- Directed by: Mabel Normand
- Produced by: Mack Sennett, Keystone Film Company
- Starring: Roscoe Arbuckle Mabel Normand
- Release date: March 19, 1915;
- Running time: 12 minutes
- Country: United States
- Languages: Silent English intertitles

= Wished on Mabel =

1915 film

Wished on Mabel is a 1915 American short silent comedy film. It was filmed at Golden Gate Park in San Francisco, California, and directed by Mabel Normand. The short also co-stars Normand and Roscoe "Fatty" Arbuckle.

==Plot==
This "farce comedy" begins with an older, well-dressed woman sitting down on a park bench with her daughter Mabel. With a magazine in hand, "Mama" proceeds to read to the obviously bored young woman, whose spirits are lifted when nearby she sees her boyfriend "Fatty". Mabel motions to him to come sit with them. After sneaking a few quick kisses with Mabel, Fatty takes her away so they can spend time together, leaving Mama alone on the bench.

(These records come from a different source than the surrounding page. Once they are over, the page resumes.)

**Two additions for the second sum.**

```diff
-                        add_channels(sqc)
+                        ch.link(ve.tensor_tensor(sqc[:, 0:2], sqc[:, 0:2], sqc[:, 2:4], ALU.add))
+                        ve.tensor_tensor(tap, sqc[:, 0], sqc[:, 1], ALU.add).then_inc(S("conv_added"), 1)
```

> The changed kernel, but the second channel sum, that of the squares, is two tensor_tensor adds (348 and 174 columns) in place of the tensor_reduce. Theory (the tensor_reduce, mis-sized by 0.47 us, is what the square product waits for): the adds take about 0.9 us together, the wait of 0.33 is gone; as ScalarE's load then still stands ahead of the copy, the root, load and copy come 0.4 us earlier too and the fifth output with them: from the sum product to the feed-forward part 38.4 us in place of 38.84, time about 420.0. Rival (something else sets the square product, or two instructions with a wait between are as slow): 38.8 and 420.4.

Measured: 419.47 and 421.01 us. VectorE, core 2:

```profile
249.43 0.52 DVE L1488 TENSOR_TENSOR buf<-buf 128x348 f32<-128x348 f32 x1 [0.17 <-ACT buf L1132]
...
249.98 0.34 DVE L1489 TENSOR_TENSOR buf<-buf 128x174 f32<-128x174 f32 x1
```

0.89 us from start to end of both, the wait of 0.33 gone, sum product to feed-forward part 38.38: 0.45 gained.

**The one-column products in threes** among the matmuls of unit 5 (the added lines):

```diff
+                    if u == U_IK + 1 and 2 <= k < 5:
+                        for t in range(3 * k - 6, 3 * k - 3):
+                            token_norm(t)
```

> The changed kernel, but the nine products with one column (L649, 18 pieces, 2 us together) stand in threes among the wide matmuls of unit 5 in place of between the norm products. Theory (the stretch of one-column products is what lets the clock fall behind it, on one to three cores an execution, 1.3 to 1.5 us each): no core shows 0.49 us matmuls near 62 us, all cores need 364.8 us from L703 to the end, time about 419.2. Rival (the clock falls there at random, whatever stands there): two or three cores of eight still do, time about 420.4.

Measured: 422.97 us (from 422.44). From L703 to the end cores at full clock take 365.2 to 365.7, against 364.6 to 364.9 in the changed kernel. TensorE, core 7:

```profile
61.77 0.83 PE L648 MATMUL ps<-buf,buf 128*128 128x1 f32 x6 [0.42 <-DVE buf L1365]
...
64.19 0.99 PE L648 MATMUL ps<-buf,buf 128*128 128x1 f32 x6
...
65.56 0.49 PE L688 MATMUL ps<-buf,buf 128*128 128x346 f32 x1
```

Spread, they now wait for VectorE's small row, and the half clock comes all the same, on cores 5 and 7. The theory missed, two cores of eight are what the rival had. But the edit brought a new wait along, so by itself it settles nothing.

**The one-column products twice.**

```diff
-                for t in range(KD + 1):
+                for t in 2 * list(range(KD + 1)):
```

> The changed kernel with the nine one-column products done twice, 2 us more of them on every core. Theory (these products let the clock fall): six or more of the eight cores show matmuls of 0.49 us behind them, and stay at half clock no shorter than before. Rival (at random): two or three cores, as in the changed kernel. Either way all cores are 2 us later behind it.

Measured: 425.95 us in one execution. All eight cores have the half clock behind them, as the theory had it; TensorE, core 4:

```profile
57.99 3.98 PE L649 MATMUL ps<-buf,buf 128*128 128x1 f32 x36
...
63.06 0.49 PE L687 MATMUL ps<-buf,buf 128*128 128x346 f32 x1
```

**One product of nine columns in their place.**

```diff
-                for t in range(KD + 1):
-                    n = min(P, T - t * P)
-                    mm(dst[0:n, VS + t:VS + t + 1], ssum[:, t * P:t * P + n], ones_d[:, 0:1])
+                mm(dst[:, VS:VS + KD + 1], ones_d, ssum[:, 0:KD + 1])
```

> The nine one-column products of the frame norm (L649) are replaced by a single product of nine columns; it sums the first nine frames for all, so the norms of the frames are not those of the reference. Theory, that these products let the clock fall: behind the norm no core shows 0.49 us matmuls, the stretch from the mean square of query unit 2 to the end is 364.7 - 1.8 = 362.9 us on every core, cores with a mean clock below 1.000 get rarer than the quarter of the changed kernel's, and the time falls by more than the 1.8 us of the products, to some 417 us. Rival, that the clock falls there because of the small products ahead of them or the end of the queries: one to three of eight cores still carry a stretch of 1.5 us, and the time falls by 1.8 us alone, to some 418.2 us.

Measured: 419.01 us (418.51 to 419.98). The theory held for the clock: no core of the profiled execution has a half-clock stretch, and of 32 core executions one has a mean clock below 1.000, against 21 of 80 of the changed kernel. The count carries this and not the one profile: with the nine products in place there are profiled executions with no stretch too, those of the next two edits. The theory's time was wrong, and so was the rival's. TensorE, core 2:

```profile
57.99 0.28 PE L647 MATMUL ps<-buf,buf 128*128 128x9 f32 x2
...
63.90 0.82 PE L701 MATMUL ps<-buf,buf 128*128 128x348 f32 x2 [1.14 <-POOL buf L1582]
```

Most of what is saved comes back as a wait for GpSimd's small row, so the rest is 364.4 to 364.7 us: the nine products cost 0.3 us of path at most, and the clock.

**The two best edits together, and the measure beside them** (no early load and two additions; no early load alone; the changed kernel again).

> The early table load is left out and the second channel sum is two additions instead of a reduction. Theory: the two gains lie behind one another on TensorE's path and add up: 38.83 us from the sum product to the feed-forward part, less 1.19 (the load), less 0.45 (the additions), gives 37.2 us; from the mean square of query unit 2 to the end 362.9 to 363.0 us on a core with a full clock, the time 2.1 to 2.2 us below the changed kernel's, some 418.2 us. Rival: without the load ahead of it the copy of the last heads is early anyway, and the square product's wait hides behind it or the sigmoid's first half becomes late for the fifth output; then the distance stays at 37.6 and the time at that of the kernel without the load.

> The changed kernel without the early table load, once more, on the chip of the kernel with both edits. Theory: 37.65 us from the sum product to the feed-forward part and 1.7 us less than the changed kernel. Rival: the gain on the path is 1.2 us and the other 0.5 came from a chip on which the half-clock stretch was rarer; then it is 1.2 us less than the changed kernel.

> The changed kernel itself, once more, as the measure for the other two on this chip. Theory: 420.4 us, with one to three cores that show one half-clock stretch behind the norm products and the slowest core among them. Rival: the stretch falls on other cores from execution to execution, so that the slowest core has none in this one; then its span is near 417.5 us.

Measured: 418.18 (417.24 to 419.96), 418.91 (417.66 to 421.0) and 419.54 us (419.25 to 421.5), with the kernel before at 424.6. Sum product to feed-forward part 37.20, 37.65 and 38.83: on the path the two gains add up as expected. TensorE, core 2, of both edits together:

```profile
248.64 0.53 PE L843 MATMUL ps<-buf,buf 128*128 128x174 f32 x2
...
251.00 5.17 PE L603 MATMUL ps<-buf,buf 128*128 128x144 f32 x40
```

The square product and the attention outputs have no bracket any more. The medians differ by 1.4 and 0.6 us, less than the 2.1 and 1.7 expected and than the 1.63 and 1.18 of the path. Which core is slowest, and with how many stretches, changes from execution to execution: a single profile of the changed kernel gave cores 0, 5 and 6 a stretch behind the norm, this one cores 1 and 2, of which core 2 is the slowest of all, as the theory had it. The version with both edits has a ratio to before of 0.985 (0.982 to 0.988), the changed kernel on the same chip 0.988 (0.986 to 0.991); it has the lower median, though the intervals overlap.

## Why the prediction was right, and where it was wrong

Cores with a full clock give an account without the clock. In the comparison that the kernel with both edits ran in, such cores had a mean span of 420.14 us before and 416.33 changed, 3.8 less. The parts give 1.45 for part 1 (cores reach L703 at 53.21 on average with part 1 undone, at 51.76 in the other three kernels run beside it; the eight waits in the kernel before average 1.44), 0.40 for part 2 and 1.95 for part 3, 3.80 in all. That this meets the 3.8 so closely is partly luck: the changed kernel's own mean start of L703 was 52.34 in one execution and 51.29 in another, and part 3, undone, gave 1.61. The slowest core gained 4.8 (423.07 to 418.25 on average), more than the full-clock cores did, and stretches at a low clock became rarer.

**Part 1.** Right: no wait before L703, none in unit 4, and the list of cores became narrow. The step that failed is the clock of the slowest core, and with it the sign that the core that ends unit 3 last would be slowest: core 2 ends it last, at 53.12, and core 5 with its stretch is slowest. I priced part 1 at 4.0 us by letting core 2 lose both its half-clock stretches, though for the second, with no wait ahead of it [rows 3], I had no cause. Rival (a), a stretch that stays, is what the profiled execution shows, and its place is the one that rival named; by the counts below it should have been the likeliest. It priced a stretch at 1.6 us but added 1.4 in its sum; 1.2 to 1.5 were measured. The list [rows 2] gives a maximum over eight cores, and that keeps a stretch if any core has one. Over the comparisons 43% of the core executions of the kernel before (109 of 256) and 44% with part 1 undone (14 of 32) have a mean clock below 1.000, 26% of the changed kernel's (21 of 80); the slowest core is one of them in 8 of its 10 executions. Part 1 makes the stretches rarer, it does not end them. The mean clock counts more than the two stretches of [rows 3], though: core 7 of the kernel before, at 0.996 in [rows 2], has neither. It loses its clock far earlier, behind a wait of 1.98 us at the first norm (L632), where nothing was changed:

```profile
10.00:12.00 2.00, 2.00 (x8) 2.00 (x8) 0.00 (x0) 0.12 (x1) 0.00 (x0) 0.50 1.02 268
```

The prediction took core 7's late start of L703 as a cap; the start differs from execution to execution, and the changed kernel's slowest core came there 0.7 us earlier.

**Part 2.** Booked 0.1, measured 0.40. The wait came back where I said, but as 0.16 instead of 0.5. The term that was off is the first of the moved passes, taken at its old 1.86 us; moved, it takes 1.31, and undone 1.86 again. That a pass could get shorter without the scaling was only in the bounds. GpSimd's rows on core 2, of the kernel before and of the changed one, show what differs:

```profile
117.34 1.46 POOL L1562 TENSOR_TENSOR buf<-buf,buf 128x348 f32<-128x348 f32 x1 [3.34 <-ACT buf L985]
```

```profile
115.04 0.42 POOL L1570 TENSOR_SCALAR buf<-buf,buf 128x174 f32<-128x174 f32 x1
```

Elsewhere, a strolling "Keystone Cop" encounters a man sleeping on another park bench. The policeman uses his nightstick and foot to chase away the loiterer, who promptly spies Mama sitting by herself. Clearly an experienced thief, he sidles up to her and uses a small pair of scissors to steal a ladies' pocket-style watch suspended from her neck by a long ribbon. The thief hastily departs with the watch. Once Mama notices her timepiece is missing, she yells for help, which rouses the policeman, who is dozing on the same bench from which he had chased the thief. The officer runs to the distraught woman, feigns interest in her plight, but returns to the bench to resume his nap.

Fatty and Mabel meanwhile are playing hide-and-seek along the park's lakeside and battling a bee that has landed on Mabel's nose. Not far away, the thief admires the pilfered watch and then puts it in his trousers' pocket, which apparently has a hole, for the watch exits the cuff of his trousers and drops to the ground. The crook ambles away, unaware of the loss of his ill-gotten gain. Fatty soon finds the watch while Mabel is close by playfully splashing lake water. When she returns, he presents the watch as a gift he had bought for her. Elated, Mabel does not recognize the watch even though Fatty pins it to the lapel of her dress using a small piece of Mama's ribbon still attached to the timepiece's top metal loop or "bow".

While Fatty leaves to buy sweets at a concession stand, the passing thief notices Mabel wearing "his" watch after realizing he had lost it. A struggle for the watch ensues. Fatty hears the ruckus and rushes to Mabel's aid as Mama also arrives and sees her stolen property. Fatty and the thief frantically pass the watch back and forth to one another, each man disavowing any connection to it. Mama then reclaims the watch, recognizes the thief, and calls again for help. The snoozing officer, who was awakened by his angry police chief, finally appears. The crook flees, but the cop finds him hiding between two large rocks. He cracks him on the head with his nightstick and carries the unconscious thief off to jail. The film ends with Fatty putting his arms around Mama and Mabel and all three happily walking away together.

==Cast==
- Mabel Normand as Mabel
- Roscoe "Fatty" Arbuckle as Fatty
- Alice Davenport as Mabel's mother
- Joe Bordeaux as Thief
- Edgar Kennedy as Cop
- Glen Cavender as Pedestrian in park
- Ted Edwards as Man on bench
- Billy Gilbert as Police chief

==Production and cast notes==
- Directed by Mabel Normand, Wished on Mabel is one of no less than a staggering 188 shorts in which Normand performed from the beginning of 1911 through 1915. This breakneck pace in production amounted to her working in shorts that were generally organized, quickly rehearsed, filmed, and edited on an average of one every 10 days for five straight years.
- Wished on Mabel is among three one-reel shorts that Mabel Normand and Roscoe Arbuckle made with other Keystone cast and crew while on location in San Francisco and the Bay Area between March 25 and April 18, 1915. In addition to filming Wished on Mabel, Keystone personnel shot footage for Mabel and Fatty Viewing the World's Fair at San Francisco and for Mabel's Wilful Way, the latter being filmed in Oakland, across the bay from San Francisco.
- Several early features of Golden Gate Park can be seen in Wished on Mabel. One prominent structure in the film is Stone Bridge (or Rustic Bridge), which connects the park's south-side mainland to Strawberry Hill, an island in Stow Lake. The original bridge, completed in 1893, was partially reconstructed after it was damaged by a massive earthquake that struck San Francisco in 1906, just nine years prior to the filming of Wished on Mabel.